Arbitration critics say the agreements are one-sided because consumers don't have a choice to negotiate the terms of arbitration.
"Almost every form we sign, we have no ability to bargain," said Carrie Menkel-Meadow, a professor at the Georgetown University Law Center in Washington, D.C. "There's a basic unfairness that one party has so much bargaining power over the other."
Arbitration has been around for years; the federal act was passed in 1925. Until about 15 years ago, most arbitration pitted businesses against each other or unions against employers. Then it began appearing in areas of individual employment, health care and consumer rights.
Companies say it is faster and more efficient, and it cuts skyrocketing legal costs. Gateway's group counsel, Greg Call, said: "I have a case that was filed against Gateway in 1998 in Cook County and we haven't even answered the complaint yet. In arbitration, you can resolve a dispute in 30 days or less."
As arbitration spread in the consumer arena, some started complaining that the system was biased in favor of companies. For example, AT&T Corp.'s arbitration clause barred class actions. A federal appellate court in California blasted that provision as "manifestly one-sided" because in some situations individual damages are too small to warrant individual claims.
Critics also question the impartiality of the arbitration process. A 1999 lawsuit in Alabama against First USA Bank claimed that the lender had won in 99 percent of the nearly 20,000 arbitrations before the National Arbitration Forum, a private firm based in Minnesota.
"Arbitration companies are competing for this lucrative business," said F. Paul Bland, an attorney at the Trial Lawyers for Public Justice, a group critical of mandatory arbitration. "So they set up systems geared toward making companies happy."
Naimark of the American Arbitration Association said the neutrality of arbitrators is an "understandable concern." His organization discloses if arbitrators have had previous contact or relationships with the parties involved in arbitration. Arbitrators can be disqualified.
Borowiec objected to arbitration with Gateway because he didn't think the process would be neutral if Gateway forced cases to the National Arbitration Forum. So he went to court where his attorney, Adam Krohn, argued that Gateway's arbitration clause conflicted with the federal warranty act that allows consumers to take warranty violations to court.

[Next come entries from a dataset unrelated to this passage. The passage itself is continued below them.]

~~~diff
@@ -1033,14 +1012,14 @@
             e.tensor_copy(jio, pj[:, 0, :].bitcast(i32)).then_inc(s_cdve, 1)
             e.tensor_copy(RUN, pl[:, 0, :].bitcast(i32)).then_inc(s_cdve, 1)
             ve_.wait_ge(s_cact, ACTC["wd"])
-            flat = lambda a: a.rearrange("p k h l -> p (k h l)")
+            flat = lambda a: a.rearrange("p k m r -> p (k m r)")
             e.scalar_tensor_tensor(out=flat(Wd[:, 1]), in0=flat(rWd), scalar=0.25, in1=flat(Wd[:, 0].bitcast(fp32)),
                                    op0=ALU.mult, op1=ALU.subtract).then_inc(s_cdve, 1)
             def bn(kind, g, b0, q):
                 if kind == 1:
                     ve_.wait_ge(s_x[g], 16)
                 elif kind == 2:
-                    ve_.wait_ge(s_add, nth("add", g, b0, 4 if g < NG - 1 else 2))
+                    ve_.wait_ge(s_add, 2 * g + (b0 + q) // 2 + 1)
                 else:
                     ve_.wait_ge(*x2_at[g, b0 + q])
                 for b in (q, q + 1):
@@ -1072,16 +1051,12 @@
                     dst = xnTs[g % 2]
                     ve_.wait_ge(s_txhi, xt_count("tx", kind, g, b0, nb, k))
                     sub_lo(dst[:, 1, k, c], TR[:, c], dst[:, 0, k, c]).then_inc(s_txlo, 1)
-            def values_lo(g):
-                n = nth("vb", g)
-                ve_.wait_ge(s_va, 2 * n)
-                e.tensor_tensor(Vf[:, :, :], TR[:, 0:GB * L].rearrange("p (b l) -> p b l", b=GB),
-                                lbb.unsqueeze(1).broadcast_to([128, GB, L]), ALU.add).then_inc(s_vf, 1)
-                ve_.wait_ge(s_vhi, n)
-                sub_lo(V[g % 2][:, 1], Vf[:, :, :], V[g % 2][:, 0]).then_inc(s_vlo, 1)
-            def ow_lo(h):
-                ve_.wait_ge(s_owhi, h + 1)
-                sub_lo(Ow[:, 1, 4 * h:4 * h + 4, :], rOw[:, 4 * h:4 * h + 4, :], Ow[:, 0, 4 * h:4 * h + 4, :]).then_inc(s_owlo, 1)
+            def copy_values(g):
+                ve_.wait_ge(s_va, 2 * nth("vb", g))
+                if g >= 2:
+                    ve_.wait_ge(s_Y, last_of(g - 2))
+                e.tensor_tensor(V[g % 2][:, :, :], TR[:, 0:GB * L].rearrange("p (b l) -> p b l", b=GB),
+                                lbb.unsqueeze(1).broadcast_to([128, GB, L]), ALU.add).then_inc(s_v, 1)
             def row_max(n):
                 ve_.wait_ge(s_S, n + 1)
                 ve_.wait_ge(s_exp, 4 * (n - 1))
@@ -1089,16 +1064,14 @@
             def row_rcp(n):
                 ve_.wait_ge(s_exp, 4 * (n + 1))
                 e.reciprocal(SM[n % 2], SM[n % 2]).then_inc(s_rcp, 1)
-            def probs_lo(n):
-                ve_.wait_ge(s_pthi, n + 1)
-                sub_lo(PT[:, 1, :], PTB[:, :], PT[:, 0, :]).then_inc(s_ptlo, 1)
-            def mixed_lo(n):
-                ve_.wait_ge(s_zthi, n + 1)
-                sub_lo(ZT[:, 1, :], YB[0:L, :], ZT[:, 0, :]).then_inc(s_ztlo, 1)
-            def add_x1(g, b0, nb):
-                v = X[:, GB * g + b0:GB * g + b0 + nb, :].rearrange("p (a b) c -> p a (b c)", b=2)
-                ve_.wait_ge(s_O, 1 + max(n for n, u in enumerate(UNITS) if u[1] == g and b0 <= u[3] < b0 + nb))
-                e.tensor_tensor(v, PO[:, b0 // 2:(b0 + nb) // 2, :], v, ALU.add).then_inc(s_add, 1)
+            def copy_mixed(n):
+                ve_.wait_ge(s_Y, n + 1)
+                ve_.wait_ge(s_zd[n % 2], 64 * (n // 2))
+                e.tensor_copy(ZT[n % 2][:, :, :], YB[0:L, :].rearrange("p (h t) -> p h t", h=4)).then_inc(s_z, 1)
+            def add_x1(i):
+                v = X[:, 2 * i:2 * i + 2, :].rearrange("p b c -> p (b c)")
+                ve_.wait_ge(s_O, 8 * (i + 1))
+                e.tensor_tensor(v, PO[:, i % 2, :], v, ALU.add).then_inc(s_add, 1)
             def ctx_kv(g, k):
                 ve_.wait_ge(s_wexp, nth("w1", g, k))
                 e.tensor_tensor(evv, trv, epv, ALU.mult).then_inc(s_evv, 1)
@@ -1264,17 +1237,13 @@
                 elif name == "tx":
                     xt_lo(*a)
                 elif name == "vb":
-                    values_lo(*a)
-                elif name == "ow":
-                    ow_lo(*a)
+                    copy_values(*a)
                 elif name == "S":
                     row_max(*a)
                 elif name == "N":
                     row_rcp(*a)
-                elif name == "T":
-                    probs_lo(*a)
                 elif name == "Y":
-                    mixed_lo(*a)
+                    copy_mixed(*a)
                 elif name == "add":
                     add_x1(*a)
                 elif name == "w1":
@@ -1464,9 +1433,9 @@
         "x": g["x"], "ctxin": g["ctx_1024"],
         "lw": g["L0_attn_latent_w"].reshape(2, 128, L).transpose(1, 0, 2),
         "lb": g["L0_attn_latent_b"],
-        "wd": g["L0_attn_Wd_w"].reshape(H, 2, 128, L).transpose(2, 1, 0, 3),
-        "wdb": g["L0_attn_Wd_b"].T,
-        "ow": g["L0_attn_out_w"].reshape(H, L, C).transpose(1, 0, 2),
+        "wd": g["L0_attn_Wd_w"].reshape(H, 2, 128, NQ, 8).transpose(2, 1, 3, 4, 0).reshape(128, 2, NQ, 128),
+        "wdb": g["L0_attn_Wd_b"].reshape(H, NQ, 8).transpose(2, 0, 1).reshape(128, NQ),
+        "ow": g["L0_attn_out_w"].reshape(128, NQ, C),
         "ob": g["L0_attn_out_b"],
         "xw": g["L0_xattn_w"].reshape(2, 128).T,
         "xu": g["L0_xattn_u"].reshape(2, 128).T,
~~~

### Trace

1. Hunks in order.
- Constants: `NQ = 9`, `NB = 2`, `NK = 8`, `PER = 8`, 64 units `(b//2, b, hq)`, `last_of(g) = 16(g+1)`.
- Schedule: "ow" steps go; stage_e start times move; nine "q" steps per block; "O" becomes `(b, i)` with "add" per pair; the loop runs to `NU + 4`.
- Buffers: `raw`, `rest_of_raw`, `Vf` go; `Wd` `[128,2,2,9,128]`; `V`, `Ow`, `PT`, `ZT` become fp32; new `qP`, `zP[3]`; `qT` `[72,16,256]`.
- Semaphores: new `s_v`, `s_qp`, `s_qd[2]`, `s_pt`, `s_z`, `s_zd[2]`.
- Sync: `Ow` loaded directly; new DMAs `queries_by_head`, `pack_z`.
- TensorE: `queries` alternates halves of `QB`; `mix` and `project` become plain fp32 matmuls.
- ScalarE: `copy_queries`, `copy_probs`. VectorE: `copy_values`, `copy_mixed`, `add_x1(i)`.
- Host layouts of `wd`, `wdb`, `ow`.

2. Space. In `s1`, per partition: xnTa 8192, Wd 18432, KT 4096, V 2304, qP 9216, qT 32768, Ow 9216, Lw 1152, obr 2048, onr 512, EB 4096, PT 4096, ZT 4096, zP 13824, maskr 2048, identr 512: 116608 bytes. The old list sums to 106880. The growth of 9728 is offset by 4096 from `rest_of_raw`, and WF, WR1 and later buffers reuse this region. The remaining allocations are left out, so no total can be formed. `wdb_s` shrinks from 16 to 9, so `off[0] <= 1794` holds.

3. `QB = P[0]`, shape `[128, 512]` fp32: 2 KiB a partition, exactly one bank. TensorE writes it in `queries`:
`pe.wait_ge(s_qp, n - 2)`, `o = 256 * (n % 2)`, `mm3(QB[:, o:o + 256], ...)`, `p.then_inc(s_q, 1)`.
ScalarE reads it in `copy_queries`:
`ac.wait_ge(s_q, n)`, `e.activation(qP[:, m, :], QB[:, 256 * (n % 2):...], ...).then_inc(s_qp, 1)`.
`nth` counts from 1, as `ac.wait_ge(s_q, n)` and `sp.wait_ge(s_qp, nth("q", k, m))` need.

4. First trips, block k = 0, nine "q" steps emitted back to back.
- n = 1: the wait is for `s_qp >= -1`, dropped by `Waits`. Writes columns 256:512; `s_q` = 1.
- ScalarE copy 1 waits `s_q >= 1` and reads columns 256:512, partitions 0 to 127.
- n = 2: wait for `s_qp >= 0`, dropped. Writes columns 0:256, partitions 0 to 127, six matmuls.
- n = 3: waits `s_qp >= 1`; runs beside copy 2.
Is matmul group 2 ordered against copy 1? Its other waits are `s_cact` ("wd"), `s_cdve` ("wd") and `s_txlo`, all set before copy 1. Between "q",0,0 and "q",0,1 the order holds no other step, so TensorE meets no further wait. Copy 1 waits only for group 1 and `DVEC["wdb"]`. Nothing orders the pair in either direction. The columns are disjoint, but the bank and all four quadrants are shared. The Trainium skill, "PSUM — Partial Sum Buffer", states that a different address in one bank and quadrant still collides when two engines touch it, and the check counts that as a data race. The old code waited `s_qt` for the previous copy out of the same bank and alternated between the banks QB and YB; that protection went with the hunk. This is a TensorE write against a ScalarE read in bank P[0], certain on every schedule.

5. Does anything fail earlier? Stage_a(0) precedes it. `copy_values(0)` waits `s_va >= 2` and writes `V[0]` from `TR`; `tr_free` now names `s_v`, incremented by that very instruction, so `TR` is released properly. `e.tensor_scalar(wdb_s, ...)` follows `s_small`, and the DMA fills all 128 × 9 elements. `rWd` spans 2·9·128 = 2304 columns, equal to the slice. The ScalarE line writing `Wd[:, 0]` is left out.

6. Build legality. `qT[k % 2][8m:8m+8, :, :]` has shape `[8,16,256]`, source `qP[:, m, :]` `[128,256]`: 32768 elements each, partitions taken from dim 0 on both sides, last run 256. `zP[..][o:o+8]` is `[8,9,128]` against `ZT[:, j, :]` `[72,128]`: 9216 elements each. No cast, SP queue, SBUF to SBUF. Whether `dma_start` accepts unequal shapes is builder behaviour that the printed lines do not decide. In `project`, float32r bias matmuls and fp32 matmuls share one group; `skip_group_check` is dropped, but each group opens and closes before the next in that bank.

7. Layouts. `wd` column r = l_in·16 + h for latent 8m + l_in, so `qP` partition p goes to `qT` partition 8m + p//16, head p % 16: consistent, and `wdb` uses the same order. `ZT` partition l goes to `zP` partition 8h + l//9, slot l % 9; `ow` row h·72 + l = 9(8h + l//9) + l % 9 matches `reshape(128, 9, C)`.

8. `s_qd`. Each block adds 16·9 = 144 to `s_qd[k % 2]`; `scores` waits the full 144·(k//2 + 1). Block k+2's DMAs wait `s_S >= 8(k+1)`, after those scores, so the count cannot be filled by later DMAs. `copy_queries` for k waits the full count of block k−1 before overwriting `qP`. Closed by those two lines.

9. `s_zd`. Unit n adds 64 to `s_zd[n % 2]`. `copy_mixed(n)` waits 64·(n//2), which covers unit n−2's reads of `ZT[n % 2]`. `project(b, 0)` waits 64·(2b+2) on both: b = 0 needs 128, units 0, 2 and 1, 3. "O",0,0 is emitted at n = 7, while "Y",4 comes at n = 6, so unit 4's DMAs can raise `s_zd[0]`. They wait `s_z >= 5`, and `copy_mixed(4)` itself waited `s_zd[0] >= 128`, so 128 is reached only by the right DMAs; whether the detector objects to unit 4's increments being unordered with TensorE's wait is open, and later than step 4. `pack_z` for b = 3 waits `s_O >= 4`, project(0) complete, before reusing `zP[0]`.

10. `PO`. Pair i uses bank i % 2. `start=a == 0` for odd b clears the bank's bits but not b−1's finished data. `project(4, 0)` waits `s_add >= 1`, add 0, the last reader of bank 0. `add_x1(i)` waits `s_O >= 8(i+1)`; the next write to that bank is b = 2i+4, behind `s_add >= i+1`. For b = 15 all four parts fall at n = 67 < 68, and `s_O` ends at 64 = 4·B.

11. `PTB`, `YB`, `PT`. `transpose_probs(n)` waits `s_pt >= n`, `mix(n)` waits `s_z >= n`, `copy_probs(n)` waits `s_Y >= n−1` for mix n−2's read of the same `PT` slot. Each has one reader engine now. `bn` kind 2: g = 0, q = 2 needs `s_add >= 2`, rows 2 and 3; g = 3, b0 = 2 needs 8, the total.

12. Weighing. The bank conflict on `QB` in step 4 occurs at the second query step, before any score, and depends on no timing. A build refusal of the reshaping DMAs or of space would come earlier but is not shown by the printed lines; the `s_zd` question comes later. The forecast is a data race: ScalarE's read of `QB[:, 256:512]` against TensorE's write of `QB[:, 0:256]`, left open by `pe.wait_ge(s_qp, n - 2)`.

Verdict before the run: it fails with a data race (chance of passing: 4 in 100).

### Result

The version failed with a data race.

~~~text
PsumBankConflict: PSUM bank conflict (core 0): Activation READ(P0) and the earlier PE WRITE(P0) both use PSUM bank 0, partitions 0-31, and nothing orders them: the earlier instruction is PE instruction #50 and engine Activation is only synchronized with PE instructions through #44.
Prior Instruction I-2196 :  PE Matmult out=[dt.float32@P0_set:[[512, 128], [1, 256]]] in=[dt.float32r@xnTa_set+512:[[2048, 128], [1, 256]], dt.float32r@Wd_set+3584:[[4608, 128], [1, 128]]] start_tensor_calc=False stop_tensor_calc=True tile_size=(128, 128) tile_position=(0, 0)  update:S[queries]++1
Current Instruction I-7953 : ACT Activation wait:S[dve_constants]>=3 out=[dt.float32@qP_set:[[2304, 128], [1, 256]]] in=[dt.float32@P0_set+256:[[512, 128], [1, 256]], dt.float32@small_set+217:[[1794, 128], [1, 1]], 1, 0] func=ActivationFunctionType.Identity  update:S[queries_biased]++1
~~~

Others consumers have fought arbitration on similar grounds and not had much success. Three state supreme courts and two federal appellate courts have ruled that the federal warranty statute does not stop binding arbitration of consumer disputes, Bland said.
But in Illinois, Borowiec had won the first two rounds in court. Gateway was concerned about the precedent those rulings would set. It was willing to keep piling up legal fees - well beyond the $3,500 refund Borowiec sought - to compel arbitration.
"This was an important policy point for the company," Call said. "We wanted the case law in Illinois to be more consistent with other jurisdictions that have looked at this same issue."
To underscore the significance of the case, the U.S. Chamber of Commerce and the Consumer Electronics Association filed briefs in support of Gateway.
While the majority of the Illinois court came out in favor of arbitration, Justice Thomas L. Kilbride wrote in his dissent that the decision undermined consumer interests.
"A mandatory binding arbitration provision, that is nonnegotiable and was unilaterally created by Gateway, effectively cuts off all consumers' rights to any opportunity for judicial recourse," he wrote.
The dissent is little consolation for Borowiec. "For the time and energy spent on this, it just wasn't worth it," he said. "I'm really dissatisfied."